General skin. The soft skin under the upper arm is normally used.

Just put [“percutaneous absorption” “substance name”] into Google Shcolar. For example [“percutaneous absorption” “vitamin A”] gets you this.

Noe of this is particularly novel or controversial so there is no shortage of references. Most of the research these days is spent trying to find the best way of delivering stuff through the skin rather than arguing about whether it happens.

Well… I wouldn’t exactly say nutrients as Blake did. I mean, he’s technically right, but…

Sigh. OK, complication time. We have macronutrients (basically, food energy) and micronutrients (think vitamins). But there are other things we need in infinitestimal quantities: amounts you can hardly weigh. A human body has only very small amounts - like less than a gram. And there are other things we need in even smaller quantities.

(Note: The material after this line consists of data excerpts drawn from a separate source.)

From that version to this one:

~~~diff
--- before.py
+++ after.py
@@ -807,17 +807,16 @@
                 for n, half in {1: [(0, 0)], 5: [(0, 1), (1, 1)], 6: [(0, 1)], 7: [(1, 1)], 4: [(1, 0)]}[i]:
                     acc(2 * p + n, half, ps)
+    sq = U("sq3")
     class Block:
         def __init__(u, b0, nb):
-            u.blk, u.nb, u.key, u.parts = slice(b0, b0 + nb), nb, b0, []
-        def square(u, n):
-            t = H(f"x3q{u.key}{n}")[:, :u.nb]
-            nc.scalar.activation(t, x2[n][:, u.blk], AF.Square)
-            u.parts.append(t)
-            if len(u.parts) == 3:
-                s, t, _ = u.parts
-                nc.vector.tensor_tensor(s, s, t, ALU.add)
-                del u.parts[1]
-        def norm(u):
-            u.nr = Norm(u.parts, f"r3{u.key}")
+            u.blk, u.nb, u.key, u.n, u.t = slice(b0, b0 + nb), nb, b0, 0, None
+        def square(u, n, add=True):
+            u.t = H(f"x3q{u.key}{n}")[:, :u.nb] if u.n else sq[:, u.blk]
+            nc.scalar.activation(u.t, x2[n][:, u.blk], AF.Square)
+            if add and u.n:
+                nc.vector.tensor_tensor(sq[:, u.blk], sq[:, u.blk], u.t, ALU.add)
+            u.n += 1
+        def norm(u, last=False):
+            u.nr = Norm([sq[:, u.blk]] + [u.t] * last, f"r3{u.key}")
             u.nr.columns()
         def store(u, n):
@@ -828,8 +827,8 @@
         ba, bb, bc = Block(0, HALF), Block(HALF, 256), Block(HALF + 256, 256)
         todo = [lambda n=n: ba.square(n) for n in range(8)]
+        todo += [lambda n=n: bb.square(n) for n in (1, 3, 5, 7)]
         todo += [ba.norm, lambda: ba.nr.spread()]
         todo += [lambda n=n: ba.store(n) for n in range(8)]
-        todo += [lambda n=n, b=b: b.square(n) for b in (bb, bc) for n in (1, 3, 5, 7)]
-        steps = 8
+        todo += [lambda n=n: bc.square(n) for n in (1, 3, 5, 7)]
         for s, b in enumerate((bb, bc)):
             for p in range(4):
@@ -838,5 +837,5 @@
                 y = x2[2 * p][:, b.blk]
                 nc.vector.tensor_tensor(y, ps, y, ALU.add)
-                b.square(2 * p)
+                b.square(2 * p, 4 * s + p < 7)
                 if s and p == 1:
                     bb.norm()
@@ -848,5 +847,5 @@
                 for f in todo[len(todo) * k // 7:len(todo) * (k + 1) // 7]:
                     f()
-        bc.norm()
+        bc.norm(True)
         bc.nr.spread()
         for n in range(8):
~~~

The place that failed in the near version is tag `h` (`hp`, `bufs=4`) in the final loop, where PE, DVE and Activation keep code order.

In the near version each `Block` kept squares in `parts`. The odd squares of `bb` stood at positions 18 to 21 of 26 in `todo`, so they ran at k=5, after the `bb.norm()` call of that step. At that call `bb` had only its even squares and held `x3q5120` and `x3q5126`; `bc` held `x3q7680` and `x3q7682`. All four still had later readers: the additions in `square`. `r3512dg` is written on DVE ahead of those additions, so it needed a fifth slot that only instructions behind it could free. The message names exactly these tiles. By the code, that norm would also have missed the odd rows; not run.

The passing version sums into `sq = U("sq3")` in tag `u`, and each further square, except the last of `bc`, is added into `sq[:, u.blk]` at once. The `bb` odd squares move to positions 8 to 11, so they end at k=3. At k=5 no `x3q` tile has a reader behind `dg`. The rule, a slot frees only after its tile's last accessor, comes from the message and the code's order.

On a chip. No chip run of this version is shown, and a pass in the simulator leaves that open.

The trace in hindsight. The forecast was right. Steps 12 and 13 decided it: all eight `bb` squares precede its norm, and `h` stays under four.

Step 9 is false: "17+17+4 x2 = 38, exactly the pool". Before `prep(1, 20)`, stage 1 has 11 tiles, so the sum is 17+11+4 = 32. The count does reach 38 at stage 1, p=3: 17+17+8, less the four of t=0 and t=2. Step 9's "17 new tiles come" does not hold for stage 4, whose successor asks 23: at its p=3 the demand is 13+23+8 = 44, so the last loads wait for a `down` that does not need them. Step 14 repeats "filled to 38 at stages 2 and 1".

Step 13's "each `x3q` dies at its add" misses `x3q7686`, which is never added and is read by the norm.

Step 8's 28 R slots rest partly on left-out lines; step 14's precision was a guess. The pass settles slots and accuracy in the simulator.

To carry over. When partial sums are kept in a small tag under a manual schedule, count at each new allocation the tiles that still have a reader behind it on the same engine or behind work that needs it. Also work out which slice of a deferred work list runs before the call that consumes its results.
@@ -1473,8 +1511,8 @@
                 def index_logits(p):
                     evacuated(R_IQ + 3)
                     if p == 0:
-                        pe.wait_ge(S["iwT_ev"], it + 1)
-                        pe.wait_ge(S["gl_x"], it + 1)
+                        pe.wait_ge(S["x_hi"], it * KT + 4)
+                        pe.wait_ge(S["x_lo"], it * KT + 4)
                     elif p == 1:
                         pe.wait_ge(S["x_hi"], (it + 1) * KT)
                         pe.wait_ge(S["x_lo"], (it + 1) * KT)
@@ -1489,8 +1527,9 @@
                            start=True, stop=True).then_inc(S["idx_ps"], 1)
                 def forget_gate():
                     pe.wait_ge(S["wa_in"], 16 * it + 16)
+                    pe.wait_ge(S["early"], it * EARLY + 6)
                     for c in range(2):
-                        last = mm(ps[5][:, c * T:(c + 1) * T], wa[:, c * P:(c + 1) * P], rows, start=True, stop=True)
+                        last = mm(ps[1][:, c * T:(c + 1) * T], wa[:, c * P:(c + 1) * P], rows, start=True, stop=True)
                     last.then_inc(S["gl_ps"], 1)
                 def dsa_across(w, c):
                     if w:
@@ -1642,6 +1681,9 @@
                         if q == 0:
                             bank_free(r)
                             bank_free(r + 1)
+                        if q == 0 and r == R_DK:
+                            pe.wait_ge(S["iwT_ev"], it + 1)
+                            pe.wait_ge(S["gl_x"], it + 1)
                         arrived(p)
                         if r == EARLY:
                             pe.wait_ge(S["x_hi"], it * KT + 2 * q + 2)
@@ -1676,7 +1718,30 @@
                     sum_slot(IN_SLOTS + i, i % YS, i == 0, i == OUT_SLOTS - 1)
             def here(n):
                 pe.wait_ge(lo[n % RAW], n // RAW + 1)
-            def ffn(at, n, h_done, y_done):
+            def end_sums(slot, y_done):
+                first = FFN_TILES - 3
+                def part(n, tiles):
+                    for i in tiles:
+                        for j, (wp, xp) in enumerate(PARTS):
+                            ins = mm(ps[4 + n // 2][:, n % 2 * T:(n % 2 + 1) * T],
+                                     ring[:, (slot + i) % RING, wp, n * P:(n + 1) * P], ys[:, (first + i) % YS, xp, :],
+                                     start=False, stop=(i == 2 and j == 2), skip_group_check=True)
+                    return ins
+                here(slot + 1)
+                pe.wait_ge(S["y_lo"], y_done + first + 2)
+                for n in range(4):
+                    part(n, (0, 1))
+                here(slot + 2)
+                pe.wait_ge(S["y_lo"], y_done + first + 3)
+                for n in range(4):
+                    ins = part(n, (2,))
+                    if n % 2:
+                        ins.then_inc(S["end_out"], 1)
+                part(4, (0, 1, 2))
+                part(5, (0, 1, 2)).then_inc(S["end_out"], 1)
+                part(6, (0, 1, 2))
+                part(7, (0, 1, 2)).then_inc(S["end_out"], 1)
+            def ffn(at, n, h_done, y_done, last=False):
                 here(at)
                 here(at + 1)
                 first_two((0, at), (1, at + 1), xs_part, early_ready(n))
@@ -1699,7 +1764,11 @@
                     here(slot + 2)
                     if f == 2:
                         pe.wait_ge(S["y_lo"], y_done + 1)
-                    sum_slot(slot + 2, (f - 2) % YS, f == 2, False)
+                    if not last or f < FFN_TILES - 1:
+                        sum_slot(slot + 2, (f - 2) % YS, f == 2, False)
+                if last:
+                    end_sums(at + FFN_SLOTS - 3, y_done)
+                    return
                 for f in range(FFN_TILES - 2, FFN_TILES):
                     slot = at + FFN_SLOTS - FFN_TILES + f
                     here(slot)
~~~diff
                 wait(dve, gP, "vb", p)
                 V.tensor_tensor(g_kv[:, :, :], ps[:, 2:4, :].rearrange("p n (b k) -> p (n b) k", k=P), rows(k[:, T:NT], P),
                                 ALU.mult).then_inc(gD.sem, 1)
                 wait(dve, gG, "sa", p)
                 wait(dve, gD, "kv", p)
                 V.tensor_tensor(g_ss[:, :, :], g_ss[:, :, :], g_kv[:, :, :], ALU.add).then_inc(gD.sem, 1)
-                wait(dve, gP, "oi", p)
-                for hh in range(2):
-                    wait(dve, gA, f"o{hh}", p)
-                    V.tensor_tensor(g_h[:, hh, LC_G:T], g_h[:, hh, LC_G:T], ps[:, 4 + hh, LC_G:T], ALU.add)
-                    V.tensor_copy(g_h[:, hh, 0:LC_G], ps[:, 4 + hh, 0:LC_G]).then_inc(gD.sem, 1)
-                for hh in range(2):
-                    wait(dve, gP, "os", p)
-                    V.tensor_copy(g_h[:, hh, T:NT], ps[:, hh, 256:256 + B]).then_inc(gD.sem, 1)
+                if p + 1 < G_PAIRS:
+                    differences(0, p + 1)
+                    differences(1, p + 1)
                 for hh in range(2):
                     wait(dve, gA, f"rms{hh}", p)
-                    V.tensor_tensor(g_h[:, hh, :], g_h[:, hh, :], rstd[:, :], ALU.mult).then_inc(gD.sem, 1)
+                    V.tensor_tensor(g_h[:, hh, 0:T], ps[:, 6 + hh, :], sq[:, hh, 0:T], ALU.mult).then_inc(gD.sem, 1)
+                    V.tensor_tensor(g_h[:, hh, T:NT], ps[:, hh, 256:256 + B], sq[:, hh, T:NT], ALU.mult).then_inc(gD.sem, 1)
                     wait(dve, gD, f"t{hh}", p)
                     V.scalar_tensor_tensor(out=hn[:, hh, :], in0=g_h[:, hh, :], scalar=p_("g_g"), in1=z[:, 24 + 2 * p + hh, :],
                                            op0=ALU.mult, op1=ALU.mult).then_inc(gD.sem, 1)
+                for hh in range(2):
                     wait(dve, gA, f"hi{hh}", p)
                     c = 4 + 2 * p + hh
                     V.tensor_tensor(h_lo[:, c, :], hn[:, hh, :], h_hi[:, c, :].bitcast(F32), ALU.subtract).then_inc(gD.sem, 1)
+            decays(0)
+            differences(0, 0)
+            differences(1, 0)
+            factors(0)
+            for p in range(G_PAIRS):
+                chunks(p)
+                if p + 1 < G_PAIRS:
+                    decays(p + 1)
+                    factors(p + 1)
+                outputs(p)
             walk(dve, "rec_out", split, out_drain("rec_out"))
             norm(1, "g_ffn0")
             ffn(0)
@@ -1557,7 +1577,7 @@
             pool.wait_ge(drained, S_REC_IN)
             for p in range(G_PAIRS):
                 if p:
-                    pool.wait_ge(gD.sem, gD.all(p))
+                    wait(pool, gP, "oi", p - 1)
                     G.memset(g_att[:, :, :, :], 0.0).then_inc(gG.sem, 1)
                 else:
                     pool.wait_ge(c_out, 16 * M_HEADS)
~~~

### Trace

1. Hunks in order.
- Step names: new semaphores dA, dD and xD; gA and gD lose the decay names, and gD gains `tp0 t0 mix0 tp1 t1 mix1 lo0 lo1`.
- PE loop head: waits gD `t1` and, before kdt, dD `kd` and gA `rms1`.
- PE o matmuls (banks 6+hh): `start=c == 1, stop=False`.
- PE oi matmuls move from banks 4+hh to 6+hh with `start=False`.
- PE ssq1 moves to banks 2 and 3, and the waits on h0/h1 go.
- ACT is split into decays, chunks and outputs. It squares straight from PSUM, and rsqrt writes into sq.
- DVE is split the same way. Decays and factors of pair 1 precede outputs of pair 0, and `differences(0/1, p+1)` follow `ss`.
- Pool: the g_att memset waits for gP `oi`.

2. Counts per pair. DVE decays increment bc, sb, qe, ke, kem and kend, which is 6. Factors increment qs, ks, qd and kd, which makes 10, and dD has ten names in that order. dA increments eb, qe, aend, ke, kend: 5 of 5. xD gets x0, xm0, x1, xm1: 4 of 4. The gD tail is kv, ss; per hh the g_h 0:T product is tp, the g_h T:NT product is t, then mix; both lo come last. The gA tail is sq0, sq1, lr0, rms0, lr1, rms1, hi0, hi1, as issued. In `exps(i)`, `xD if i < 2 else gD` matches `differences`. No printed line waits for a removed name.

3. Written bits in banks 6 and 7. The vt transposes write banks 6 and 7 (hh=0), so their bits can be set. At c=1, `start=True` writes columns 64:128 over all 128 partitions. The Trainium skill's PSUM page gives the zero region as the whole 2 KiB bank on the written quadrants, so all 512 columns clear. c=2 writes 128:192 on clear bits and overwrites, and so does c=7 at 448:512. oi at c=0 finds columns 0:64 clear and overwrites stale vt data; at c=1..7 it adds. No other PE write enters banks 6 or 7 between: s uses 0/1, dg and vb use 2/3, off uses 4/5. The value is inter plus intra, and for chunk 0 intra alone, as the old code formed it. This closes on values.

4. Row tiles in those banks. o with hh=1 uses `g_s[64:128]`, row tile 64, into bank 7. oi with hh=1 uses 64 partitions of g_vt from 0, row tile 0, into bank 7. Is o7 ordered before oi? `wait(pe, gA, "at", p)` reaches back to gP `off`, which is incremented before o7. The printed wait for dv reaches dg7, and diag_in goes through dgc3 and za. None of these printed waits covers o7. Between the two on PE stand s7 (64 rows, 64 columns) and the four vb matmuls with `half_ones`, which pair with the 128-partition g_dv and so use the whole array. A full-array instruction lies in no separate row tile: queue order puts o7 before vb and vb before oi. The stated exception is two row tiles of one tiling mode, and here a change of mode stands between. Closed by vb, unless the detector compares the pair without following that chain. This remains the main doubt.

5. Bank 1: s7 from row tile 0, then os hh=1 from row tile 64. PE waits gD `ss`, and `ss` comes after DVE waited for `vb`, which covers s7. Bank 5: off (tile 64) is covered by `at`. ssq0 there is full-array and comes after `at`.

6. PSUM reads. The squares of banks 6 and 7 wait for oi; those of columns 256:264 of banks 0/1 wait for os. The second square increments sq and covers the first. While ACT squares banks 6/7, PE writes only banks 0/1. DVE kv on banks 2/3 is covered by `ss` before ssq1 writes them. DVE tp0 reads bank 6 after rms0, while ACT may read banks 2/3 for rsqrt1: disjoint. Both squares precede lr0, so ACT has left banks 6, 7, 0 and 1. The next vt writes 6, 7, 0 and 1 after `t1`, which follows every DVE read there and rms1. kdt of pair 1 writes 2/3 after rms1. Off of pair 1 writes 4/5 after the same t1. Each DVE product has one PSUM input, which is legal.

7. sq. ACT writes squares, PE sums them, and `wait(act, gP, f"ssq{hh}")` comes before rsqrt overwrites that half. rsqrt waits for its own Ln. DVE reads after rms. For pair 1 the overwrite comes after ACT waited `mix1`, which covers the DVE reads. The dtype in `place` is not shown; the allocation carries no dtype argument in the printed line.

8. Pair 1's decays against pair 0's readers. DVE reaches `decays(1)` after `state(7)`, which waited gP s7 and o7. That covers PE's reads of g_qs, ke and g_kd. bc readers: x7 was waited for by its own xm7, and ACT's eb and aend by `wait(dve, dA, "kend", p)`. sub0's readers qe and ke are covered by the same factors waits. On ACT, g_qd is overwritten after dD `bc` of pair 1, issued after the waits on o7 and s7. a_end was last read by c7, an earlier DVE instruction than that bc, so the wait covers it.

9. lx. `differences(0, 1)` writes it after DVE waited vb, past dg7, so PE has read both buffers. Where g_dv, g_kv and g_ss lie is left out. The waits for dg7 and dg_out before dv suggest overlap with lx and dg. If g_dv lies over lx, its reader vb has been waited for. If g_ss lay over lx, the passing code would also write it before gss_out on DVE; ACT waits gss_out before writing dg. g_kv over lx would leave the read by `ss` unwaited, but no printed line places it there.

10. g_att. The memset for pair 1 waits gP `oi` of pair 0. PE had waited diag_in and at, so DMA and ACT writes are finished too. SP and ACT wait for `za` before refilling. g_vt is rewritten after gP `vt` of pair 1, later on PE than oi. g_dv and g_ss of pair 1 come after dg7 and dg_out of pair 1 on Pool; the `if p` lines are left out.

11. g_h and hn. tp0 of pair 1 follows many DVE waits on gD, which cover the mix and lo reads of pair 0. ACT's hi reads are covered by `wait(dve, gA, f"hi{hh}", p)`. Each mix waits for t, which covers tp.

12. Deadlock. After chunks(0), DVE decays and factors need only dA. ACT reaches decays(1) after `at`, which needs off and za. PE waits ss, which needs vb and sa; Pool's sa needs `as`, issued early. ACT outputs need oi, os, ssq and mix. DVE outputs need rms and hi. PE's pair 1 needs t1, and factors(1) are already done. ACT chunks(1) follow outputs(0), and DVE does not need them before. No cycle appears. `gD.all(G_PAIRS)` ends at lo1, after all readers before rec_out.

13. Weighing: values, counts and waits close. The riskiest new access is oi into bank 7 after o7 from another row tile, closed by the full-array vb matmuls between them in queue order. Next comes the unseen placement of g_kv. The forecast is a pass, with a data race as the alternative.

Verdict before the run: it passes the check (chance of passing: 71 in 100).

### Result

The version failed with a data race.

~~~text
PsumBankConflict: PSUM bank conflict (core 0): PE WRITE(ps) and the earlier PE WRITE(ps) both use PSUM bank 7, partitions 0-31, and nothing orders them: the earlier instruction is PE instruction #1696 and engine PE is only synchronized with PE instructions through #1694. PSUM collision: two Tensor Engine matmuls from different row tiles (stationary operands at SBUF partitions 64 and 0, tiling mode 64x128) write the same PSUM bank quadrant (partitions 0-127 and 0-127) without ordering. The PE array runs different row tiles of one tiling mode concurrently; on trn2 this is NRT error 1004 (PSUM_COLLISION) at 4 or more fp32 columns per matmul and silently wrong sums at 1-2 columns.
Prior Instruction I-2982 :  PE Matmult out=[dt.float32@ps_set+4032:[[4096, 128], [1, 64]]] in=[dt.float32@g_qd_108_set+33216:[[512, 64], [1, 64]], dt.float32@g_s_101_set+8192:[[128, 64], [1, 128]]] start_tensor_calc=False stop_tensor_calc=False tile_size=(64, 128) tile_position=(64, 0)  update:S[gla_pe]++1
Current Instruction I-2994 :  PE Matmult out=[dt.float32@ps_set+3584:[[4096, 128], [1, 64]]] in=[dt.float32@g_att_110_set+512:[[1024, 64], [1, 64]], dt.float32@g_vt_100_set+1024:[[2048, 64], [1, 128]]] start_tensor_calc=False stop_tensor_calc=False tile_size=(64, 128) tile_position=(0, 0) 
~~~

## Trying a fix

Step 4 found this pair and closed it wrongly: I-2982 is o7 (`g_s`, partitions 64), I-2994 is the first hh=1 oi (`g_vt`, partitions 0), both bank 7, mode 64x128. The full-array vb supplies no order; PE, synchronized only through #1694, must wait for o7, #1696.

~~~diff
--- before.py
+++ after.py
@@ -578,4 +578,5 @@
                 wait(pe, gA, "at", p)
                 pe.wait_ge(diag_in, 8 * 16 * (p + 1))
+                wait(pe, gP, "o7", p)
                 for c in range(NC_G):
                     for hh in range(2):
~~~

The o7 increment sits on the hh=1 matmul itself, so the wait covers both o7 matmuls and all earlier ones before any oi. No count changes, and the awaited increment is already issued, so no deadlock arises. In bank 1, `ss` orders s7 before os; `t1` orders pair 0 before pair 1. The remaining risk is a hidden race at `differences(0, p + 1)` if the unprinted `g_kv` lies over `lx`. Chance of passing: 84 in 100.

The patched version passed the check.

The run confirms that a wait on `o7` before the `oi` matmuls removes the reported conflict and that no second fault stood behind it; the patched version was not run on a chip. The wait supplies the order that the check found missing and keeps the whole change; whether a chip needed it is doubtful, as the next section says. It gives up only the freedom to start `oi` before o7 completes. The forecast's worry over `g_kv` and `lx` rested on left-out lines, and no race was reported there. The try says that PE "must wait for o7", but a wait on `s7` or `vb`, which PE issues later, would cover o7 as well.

Now, the skin is not a perfect barrier. There are some things we can absorb through it, which is not generaly considered a good thing. Some atoms can get through, and some other things can trick the chemical gates of the skin into opening. DMSO (Dimethyl Sulfoxide) is an example: it absorbs into the skin readily, even though there’s nothing in nature which particularly intended this effect. While it’s actually quite useful (as a mild, nontoxis anasthetic), it can also allow other things into the skin, which can be very bad.

So, in short, we’re not really intended to go around soaking up stuff through the skin. I can be done in some cases, but is not ideal, certainly. And it only applies to molecules small enough and the right “shape” to enter, sometimes with the help of a primer. I recall a sad accident where a researcher was fiddling with some kind of mercury compound while wearing latex gloves. Latex is usually a very neutral element, thin and flexible but which keeps stuff off the skin. Sadly, mercury is not water-soluble or carbon-based, which is what Latex gloves are for. The combination of the latex particles and the mercury compount opened her skin gates and it soaked right inside her hand. She didn’t make it, although she didn’t even know she was sick for some time*.

*Prompt medical attention might have been able to save her. By the time they realized what was killing her, it may have simply been too late. But then, IIRC they didn’t have an effective binder agent for that particular mercury compound anyway.